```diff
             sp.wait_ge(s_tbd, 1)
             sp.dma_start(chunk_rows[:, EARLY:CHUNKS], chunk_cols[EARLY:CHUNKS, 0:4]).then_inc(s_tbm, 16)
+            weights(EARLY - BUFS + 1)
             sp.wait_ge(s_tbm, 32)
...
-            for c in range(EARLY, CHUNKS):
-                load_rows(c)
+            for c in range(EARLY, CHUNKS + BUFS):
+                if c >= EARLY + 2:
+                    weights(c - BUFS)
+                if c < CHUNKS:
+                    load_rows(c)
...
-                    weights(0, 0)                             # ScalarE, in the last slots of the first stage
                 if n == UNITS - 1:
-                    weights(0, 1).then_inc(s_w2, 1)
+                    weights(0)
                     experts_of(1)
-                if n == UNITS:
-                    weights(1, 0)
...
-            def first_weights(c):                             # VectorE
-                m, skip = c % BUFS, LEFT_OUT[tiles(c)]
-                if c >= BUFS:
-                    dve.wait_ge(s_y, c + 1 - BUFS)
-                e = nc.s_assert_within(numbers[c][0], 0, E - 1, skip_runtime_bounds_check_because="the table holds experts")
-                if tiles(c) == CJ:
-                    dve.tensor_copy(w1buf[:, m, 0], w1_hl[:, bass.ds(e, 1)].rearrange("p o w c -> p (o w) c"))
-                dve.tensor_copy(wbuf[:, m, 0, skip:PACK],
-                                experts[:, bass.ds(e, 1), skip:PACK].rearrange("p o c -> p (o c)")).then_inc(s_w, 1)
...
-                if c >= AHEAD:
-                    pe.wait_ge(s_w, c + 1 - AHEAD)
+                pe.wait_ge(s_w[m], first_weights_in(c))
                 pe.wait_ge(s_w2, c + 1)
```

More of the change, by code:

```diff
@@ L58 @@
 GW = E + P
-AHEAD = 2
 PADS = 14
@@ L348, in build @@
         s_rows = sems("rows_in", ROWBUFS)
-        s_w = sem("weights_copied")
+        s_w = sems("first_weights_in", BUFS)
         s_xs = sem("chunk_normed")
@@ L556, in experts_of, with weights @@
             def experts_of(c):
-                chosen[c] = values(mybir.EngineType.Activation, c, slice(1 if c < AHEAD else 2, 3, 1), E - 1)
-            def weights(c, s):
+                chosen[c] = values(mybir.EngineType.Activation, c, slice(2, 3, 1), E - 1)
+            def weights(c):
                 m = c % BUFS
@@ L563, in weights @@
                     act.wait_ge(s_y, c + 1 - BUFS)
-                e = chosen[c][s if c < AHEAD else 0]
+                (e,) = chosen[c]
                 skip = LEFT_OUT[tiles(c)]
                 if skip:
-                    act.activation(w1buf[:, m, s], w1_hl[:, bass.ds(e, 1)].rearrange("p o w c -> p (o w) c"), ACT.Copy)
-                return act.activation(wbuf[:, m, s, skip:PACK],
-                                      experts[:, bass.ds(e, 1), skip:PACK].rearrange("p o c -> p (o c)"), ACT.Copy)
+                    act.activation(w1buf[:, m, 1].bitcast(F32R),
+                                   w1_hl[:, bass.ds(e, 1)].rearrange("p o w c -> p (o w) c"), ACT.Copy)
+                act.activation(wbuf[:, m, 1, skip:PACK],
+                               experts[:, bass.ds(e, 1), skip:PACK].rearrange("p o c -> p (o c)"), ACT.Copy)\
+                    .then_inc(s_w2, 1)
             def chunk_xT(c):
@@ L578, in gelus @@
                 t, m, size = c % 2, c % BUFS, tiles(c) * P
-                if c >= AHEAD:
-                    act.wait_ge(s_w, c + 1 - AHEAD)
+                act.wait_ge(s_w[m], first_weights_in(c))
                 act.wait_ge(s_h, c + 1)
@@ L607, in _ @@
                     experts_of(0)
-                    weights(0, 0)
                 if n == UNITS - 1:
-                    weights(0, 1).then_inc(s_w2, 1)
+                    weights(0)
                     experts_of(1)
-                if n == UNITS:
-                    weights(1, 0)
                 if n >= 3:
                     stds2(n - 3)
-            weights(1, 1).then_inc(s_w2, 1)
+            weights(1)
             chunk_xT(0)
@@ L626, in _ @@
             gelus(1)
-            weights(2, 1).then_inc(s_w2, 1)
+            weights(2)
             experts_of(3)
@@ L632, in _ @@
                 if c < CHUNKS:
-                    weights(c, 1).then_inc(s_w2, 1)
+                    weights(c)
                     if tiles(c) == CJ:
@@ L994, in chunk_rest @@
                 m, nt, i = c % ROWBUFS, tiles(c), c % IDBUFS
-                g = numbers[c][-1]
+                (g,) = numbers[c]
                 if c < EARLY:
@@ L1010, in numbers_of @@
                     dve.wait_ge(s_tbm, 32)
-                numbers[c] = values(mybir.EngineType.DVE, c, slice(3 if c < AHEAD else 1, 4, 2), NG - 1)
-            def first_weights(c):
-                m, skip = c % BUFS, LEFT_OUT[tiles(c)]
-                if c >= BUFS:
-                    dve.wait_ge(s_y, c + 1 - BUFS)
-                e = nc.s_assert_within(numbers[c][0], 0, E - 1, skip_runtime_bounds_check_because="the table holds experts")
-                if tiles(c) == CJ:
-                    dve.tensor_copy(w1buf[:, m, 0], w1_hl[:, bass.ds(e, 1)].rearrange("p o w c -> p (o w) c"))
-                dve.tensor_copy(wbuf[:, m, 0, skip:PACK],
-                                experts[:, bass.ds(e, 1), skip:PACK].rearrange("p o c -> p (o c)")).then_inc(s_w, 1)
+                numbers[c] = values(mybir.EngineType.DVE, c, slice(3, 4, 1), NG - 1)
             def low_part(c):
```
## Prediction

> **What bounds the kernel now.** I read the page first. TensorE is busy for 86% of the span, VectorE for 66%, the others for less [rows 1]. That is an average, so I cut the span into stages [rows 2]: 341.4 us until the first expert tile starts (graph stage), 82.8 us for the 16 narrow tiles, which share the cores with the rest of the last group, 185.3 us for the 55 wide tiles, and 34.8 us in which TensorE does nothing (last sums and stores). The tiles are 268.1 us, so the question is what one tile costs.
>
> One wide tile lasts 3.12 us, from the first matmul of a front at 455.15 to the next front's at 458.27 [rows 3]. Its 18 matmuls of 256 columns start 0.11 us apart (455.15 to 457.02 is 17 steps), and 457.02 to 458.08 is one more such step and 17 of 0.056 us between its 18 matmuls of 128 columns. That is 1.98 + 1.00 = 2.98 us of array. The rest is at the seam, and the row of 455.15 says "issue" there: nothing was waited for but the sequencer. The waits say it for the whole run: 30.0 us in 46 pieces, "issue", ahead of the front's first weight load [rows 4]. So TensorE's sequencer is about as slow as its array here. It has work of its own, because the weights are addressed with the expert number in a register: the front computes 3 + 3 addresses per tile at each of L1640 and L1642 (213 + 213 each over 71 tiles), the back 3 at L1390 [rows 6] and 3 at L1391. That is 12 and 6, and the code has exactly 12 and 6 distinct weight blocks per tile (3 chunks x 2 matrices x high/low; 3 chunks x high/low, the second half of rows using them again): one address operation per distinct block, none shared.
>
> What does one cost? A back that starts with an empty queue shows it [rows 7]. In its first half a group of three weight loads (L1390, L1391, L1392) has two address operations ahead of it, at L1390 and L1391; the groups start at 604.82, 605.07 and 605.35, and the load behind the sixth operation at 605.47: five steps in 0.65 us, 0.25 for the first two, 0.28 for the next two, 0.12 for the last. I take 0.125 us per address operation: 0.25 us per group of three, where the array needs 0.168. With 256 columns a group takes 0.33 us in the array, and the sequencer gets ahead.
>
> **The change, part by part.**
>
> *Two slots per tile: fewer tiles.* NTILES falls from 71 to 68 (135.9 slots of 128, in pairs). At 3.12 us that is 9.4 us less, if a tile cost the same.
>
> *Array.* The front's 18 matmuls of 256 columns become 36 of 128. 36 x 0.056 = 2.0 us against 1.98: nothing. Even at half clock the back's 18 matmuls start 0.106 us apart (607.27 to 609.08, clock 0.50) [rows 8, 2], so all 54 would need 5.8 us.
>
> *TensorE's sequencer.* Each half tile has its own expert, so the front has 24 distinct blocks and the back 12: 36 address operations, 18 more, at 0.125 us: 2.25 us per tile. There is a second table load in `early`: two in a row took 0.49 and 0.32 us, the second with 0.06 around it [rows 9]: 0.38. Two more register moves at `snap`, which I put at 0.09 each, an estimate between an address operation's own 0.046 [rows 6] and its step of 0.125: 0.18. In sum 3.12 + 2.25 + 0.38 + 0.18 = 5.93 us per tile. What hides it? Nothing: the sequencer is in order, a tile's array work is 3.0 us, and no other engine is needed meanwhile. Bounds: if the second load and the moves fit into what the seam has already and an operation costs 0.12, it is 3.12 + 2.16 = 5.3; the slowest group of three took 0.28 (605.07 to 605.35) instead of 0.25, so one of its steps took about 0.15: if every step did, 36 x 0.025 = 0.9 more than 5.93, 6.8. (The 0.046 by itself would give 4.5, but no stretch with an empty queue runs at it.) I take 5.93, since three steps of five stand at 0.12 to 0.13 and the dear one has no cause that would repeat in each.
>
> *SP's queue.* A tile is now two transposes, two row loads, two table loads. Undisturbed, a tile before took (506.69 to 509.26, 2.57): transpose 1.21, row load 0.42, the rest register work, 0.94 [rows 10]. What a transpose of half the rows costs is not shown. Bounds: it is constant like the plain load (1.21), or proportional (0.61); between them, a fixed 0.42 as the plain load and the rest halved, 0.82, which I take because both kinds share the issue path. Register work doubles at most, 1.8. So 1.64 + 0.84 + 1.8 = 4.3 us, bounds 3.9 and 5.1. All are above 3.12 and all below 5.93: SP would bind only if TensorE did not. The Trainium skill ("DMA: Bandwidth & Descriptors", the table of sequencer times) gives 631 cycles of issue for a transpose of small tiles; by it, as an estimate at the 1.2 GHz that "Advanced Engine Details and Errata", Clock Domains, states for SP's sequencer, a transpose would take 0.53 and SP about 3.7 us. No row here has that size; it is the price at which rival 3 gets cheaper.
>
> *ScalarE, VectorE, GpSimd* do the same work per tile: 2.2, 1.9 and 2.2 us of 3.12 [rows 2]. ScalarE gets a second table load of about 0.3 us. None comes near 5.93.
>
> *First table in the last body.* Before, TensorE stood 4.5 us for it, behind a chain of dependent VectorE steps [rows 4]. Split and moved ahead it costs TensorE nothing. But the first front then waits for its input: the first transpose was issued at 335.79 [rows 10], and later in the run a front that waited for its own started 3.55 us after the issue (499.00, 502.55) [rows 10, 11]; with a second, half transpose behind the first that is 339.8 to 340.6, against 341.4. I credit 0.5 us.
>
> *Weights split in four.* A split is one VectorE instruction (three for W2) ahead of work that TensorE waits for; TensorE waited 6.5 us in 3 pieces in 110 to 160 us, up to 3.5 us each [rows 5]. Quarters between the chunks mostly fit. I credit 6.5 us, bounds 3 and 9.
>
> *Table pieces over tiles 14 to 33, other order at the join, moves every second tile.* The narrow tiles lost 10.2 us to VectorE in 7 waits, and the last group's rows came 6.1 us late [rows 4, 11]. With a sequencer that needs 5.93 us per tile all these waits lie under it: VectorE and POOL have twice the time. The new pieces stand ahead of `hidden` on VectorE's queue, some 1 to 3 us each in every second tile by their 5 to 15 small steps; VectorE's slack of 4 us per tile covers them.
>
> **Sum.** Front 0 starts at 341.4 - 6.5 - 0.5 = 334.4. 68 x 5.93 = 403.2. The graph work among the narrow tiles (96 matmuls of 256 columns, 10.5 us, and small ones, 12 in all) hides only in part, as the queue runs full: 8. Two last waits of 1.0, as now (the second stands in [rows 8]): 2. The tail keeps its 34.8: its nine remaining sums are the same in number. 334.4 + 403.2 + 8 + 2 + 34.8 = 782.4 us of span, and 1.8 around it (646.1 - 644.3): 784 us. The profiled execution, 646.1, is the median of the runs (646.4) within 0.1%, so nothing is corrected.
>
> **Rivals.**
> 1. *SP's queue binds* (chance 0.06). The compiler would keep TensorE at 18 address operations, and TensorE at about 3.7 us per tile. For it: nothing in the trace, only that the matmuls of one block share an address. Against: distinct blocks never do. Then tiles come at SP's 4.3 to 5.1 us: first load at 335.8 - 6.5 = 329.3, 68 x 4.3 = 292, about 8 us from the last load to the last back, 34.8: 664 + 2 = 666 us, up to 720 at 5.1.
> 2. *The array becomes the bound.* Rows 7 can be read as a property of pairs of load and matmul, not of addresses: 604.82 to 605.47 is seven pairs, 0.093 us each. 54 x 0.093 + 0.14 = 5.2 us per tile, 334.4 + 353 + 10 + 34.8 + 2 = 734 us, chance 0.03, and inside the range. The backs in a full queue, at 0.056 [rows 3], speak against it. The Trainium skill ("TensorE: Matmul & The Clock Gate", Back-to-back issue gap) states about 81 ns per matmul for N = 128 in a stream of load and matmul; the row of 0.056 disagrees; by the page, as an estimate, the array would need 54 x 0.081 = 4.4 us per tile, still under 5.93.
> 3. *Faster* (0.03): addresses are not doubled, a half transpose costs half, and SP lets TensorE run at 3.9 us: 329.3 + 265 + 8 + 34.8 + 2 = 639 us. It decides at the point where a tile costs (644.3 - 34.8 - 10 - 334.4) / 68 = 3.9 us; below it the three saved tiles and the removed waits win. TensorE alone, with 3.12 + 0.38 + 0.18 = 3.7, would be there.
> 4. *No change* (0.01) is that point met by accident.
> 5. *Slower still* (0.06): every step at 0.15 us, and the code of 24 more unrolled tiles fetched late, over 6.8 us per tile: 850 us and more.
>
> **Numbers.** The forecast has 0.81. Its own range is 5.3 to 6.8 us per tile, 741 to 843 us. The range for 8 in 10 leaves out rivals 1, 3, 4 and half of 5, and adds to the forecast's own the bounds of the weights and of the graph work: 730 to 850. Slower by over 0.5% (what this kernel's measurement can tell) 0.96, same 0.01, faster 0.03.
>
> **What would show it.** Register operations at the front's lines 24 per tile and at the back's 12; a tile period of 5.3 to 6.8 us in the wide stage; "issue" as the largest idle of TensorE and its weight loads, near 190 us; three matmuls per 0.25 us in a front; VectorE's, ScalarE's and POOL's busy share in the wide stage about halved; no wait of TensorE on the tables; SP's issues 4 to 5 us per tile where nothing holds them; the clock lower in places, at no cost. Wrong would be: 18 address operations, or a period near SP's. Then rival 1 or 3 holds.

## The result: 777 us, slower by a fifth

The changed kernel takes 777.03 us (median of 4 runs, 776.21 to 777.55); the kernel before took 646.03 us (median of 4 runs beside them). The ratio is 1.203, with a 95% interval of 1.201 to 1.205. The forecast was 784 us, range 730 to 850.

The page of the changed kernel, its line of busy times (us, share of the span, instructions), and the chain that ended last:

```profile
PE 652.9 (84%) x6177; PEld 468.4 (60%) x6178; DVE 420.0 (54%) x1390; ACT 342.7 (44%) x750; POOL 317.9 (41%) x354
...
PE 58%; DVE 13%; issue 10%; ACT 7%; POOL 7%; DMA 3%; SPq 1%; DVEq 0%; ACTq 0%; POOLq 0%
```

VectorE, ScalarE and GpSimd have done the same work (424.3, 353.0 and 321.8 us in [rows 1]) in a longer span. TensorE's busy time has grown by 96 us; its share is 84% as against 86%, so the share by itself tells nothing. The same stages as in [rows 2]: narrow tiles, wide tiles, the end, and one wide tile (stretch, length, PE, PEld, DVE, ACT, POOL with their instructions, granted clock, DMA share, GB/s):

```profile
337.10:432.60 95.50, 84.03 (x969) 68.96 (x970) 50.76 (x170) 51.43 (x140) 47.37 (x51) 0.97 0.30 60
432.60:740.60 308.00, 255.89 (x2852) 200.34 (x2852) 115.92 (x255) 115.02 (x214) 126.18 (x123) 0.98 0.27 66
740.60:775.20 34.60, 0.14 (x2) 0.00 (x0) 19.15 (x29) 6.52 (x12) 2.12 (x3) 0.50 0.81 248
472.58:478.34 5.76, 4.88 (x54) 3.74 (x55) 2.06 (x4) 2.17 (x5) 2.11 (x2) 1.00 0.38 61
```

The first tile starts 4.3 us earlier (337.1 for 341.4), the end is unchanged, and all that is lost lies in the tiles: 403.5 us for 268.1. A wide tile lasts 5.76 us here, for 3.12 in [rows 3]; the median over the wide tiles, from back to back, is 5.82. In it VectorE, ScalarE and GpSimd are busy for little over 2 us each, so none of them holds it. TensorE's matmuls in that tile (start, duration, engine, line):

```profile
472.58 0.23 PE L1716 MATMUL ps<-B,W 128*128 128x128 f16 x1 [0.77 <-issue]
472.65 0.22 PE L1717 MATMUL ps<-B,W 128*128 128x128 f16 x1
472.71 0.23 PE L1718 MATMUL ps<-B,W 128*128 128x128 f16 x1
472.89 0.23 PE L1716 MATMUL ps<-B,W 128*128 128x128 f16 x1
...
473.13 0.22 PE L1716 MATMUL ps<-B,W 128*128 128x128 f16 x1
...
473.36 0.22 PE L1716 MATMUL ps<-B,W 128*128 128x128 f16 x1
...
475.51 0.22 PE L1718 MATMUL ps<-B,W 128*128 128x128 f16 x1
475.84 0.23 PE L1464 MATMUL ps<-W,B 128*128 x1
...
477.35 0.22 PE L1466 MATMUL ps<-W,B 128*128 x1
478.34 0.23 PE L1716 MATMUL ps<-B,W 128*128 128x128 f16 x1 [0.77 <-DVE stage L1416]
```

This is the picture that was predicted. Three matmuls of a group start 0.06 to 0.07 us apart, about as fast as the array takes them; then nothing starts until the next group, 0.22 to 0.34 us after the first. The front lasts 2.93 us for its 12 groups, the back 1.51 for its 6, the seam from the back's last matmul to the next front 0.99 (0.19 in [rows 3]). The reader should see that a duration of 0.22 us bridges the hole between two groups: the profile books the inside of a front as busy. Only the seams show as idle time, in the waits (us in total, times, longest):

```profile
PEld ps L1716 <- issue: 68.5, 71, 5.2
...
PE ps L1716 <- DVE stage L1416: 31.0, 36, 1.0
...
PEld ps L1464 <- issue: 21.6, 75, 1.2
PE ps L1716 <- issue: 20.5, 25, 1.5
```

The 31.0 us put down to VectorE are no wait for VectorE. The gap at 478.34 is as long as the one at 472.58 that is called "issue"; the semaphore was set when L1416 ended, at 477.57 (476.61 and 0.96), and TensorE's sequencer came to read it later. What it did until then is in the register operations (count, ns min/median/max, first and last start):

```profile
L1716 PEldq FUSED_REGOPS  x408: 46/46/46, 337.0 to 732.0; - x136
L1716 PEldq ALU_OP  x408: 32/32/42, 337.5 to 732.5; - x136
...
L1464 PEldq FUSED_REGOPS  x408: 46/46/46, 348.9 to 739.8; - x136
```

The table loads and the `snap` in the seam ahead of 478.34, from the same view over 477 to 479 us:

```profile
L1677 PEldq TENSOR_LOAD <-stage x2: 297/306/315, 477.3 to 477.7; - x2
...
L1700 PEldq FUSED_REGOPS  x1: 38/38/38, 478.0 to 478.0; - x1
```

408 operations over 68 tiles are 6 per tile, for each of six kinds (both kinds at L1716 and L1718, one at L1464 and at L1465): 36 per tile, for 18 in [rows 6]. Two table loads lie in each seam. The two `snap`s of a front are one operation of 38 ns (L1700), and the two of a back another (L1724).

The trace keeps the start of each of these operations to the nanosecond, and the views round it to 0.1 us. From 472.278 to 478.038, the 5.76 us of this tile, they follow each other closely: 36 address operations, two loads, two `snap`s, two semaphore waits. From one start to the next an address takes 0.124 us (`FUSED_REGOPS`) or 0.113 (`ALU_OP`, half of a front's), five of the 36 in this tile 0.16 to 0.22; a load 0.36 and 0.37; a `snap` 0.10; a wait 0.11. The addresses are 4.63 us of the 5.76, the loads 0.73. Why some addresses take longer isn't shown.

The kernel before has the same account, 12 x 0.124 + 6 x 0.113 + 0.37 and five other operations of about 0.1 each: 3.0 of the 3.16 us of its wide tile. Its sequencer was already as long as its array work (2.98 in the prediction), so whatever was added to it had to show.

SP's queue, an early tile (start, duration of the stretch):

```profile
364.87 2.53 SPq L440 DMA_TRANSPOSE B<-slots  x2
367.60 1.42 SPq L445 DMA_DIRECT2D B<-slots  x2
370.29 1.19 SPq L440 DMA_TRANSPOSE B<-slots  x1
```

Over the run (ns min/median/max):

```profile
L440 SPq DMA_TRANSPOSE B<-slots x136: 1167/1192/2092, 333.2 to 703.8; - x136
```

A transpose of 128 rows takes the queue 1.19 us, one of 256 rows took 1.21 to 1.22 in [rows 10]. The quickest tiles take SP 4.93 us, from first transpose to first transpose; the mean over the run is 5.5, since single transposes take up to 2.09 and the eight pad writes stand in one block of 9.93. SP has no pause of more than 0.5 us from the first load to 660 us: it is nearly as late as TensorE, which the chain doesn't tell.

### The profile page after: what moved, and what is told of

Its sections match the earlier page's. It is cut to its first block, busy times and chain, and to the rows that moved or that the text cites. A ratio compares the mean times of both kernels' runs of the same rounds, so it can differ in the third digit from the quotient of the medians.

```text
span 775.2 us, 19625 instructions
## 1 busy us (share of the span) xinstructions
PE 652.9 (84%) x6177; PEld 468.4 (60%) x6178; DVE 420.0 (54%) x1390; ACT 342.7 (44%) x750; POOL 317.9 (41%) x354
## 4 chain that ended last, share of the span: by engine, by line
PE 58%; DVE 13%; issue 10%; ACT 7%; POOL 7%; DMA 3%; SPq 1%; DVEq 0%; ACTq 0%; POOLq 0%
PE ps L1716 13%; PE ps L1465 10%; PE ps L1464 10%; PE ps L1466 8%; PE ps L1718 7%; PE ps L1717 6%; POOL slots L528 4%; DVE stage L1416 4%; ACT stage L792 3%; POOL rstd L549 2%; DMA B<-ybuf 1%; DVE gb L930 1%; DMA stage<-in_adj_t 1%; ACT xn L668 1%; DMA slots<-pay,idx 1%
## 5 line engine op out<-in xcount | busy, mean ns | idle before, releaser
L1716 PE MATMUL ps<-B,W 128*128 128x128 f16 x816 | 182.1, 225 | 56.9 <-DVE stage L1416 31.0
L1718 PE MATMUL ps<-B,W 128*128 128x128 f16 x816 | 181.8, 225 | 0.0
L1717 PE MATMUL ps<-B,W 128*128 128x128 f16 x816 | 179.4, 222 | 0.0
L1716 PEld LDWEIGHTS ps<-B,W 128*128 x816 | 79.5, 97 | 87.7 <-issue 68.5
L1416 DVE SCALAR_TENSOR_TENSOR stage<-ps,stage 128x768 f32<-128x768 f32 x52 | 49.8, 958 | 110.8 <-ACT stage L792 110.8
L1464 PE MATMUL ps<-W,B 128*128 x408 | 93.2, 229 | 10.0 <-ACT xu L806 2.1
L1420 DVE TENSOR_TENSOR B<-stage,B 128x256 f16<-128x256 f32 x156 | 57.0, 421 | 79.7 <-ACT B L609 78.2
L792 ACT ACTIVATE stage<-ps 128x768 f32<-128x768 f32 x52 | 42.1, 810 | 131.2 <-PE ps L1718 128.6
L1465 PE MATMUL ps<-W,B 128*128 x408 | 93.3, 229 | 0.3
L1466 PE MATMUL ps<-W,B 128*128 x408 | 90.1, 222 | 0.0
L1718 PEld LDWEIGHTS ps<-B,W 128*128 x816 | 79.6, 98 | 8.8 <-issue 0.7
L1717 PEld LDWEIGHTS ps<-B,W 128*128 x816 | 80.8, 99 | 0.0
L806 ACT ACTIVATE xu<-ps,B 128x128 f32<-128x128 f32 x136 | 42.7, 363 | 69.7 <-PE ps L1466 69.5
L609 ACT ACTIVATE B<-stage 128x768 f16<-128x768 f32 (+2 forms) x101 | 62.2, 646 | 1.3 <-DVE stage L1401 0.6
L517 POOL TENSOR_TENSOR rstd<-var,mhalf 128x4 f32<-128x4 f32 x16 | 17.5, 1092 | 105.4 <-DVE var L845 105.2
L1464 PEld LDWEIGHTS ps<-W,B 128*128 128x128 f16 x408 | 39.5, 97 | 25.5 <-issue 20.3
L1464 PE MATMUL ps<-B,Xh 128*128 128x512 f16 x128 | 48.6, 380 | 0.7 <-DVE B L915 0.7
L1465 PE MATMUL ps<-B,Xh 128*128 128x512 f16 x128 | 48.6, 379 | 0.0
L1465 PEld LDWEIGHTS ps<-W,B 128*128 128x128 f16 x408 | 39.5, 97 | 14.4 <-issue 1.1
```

__________________________________________________

The lines holding the word "else" are the answer. Find them in the entries and copy them.

-                chosen[c] = values(mybir.EngineType.Activation, c, slice(1 if c < AHEAD else 2, 3, 1), E - 1)
-                e = chosen[c][s if c < AHEAD else 0]
-                numbers[c] = values(mybir.EngineType.DVE, c, slice(3 if c < AHEAD else 1, 4, 2), NG - 1)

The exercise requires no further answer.